• [What is expected] Copy each line from the entries that the word "most" appears in.

• [Items from a data source]

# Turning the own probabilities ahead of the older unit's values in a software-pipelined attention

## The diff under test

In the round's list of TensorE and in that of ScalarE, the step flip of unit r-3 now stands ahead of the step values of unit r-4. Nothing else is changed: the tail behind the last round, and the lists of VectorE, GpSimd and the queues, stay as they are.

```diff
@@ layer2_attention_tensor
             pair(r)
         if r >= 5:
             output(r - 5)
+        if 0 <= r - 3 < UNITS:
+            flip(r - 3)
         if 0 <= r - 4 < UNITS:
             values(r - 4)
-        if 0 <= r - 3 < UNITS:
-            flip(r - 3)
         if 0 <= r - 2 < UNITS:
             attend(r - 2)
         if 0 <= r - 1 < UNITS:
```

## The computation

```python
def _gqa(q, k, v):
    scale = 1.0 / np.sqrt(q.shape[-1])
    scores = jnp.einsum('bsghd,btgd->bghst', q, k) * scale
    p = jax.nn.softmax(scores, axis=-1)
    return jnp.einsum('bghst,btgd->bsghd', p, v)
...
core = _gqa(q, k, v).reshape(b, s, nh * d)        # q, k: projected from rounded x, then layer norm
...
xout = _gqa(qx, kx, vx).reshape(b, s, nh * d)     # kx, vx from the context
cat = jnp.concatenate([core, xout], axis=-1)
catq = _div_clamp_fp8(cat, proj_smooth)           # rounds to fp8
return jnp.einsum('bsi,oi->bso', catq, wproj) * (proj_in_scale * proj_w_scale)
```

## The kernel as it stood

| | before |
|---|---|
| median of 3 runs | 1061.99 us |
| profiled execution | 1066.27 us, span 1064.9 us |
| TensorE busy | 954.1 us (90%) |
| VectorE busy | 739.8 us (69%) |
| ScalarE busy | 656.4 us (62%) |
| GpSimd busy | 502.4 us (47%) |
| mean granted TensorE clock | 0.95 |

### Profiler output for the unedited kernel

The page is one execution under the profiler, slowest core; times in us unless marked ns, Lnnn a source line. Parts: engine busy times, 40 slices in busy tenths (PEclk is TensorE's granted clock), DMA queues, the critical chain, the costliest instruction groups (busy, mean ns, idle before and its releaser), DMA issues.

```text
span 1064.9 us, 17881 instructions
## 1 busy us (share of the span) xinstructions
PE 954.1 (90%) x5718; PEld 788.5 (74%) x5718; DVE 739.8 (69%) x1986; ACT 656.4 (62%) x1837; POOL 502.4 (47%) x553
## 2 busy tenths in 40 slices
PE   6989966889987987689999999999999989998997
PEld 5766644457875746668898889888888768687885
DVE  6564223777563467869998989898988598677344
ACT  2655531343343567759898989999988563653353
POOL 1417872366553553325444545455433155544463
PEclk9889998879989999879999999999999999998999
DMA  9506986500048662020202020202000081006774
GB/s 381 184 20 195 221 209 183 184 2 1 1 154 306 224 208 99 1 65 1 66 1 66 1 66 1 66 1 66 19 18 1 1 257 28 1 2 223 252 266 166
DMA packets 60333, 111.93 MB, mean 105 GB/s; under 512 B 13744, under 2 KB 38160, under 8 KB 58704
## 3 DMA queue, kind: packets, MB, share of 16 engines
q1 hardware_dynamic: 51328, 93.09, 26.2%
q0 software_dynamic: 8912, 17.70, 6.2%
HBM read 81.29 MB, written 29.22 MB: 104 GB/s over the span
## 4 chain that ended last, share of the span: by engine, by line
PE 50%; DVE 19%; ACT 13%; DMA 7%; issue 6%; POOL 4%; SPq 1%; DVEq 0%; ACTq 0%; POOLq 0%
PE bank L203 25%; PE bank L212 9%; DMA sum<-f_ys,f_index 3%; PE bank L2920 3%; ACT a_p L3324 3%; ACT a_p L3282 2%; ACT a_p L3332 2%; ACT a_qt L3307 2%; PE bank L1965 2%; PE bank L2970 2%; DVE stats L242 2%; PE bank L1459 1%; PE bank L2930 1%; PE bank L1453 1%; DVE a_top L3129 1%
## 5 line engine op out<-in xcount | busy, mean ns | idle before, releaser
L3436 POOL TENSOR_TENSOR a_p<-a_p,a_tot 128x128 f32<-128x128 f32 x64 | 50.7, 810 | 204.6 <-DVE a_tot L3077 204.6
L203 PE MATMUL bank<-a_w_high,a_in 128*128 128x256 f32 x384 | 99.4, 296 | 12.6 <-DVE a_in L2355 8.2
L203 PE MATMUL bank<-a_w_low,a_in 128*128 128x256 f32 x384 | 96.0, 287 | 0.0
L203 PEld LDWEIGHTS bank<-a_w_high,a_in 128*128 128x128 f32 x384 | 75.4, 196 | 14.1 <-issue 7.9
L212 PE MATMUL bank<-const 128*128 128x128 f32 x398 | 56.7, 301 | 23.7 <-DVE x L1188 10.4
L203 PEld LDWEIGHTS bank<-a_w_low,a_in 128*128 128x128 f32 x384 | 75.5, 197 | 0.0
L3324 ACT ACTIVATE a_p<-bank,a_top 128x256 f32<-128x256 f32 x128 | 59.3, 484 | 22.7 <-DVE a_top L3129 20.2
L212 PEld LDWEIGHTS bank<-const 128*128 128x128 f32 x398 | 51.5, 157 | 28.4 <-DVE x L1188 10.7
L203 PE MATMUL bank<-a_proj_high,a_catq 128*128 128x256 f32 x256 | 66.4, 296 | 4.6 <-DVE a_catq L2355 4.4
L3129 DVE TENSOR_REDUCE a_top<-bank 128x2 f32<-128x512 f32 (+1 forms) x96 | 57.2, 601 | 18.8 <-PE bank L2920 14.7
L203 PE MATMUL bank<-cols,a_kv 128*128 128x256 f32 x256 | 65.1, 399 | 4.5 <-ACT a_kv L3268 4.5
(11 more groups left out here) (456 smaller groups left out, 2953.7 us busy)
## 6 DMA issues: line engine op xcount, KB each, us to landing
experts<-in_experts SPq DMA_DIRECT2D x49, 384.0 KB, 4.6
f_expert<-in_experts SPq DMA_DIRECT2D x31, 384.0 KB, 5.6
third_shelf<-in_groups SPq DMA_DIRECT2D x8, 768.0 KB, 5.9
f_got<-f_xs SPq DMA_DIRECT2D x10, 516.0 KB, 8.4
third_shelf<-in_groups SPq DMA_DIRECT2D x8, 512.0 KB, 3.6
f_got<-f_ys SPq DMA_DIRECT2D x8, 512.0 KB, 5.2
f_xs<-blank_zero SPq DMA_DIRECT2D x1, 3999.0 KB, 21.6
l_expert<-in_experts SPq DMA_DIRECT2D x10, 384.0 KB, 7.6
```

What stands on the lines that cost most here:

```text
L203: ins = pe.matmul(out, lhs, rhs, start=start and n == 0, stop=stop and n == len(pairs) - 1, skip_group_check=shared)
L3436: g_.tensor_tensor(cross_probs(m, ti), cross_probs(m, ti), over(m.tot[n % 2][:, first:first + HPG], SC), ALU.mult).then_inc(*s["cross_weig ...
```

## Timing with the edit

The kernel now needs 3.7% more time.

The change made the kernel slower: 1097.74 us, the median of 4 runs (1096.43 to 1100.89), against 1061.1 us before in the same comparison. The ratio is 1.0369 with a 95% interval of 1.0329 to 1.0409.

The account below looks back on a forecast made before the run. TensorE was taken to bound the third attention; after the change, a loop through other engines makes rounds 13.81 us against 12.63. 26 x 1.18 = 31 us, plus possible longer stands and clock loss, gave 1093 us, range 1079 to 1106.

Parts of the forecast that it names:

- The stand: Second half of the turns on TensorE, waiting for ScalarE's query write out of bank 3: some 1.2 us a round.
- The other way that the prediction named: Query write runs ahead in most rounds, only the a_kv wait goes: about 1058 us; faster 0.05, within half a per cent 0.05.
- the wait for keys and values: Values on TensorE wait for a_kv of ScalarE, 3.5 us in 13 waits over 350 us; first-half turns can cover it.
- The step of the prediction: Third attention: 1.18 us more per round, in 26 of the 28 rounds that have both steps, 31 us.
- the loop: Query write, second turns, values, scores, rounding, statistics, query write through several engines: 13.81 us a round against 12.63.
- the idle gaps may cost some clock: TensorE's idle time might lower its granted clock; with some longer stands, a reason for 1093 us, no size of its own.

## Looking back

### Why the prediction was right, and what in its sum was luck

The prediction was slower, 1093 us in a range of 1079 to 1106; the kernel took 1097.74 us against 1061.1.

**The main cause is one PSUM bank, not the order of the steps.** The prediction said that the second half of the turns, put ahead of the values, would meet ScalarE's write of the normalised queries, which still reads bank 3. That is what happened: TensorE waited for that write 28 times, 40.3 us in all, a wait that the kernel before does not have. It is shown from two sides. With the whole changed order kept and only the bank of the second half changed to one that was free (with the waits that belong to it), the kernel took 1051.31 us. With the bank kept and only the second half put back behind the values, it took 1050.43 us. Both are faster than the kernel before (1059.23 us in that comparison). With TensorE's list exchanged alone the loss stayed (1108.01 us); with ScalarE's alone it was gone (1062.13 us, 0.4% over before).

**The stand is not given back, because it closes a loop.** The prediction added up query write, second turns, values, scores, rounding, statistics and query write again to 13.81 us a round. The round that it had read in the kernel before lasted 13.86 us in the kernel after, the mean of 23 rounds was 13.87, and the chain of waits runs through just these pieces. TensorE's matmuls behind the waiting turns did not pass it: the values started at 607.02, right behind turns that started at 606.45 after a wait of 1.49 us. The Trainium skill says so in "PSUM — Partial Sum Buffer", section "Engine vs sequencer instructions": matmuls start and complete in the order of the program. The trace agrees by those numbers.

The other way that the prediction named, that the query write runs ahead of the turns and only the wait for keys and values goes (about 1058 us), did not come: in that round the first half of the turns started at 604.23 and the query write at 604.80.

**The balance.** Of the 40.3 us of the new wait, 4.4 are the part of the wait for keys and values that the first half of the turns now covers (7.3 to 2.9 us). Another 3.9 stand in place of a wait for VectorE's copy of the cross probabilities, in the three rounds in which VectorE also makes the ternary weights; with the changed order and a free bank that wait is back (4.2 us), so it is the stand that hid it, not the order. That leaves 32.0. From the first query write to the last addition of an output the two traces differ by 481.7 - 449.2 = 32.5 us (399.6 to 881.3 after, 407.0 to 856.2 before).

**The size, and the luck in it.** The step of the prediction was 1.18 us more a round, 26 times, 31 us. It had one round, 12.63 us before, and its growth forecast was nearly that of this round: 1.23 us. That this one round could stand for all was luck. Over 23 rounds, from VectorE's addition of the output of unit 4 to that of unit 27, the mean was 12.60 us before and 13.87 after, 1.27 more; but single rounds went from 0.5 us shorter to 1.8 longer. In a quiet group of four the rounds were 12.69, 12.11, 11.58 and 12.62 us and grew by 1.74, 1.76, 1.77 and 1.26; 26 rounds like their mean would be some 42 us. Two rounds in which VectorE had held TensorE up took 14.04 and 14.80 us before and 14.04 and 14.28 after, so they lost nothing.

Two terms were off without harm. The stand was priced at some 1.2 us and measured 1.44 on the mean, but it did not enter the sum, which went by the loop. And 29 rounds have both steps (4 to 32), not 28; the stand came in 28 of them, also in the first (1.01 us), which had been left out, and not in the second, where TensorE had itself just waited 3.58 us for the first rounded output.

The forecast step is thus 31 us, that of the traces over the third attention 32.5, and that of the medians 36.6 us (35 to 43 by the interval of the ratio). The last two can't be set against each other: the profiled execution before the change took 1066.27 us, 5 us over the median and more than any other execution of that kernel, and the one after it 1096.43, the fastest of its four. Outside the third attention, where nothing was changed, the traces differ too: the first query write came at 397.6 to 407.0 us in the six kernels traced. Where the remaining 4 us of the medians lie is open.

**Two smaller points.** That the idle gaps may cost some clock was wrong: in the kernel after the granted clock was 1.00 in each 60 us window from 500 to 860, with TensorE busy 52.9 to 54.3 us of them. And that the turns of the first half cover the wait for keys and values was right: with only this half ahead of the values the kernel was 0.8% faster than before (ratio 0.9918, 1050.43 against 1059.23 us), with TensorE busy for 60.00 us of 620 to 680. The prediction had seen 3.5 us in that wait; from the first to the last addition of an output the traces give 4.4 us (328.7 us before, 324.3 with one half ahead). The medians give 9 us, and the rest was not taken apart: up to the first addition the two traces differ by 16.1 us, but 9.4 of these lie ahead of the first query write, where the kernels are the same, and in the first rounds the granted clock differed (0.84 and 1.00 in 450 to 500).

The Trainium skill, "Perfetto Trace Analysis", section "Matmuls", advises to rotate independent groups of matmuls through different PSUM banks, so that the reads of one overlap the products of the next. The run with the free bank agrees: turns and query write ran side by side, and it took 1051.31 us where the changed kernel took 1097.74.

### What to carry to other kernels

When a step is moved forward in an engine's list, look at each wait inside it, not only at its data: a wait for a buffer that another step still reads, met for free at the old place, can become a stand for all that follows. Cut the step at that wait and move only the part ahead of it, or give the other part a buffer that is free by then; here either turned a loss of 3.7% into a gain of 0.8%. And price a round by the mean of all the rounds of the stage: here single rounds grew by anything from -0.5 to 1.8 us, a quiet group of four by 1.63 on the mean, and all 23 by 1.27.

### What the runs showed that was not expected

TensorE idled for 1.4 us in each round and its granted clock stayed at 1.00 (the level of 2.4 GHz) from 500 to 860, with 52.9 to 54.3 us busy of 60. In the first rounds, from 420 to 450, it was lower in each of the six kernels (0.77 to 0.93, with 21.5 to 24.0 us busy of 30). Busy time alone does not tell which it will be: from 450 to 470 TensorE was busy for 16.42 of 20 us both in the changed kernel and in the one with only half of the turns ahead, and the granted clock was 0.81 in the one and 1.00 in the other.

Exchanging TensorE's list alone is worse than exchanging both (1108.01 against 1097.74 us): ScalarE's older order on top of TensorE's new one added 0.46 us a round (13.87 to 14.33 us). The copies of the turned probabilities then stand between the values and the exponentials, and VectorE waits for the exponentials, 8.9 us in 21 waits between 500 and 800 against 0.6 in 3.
...
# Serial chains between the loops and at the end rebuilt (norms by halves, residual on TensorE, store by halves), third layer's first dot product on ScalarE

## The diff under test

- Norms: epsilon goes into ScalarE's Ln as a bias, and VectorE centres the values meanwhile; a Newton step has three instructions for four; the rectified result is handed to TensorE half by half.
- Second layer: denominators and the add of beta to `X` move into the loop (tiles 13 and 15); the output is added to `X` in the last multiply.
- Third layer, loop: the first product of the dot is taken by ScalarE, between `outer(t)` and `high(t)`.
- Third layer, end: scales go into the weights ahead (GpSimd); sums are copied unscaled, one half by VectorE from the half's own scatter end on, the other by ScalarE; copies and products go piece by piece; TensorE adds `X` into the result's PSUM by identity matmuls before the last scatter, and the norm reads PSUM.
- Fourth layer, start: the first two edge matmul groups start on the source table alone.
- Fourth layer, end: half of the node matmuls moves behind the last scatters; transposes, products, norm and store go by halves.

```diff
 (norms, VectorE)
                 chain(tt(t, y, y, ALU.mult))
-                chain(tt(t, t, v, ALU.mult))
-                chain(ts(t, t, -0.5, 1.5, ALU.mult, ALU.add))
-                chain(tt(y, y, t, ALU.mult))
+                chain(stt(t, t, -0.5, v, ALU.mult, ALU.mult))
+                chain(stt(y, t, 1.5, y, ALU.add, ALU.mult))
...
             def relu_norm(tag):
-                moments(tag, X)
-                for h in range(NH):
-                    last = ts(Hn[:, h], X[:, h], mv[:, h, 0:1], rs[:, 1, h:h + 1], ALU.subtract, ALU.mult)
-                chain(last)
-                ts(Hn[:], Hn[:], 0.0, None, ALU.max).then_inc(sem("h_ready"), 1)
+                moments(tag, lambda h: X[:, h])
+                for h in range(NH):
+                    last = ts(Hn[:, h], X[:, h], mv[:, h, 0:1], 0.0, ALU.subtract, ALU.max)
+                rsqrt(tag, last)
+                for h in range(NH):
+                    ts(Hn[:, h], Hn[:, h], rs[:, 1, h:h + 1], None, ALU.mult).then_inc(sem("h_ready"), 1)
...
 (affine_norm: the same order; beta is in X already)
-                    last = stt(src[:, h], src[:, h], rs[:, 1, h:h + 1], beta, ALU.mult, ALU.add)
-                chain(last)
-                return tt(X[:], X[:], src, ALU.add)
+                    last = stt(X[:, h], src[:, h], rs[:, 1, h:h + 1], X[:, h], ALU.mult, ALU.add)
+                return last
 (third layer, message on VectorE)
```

• [The answer]
What stands on the lines that cost most here:
- The other way that the prediction named: Query write runs ahead in most rounds, only the a_kv wait goes: about 1058 us; faster 0.05, within half a per cent 0.05.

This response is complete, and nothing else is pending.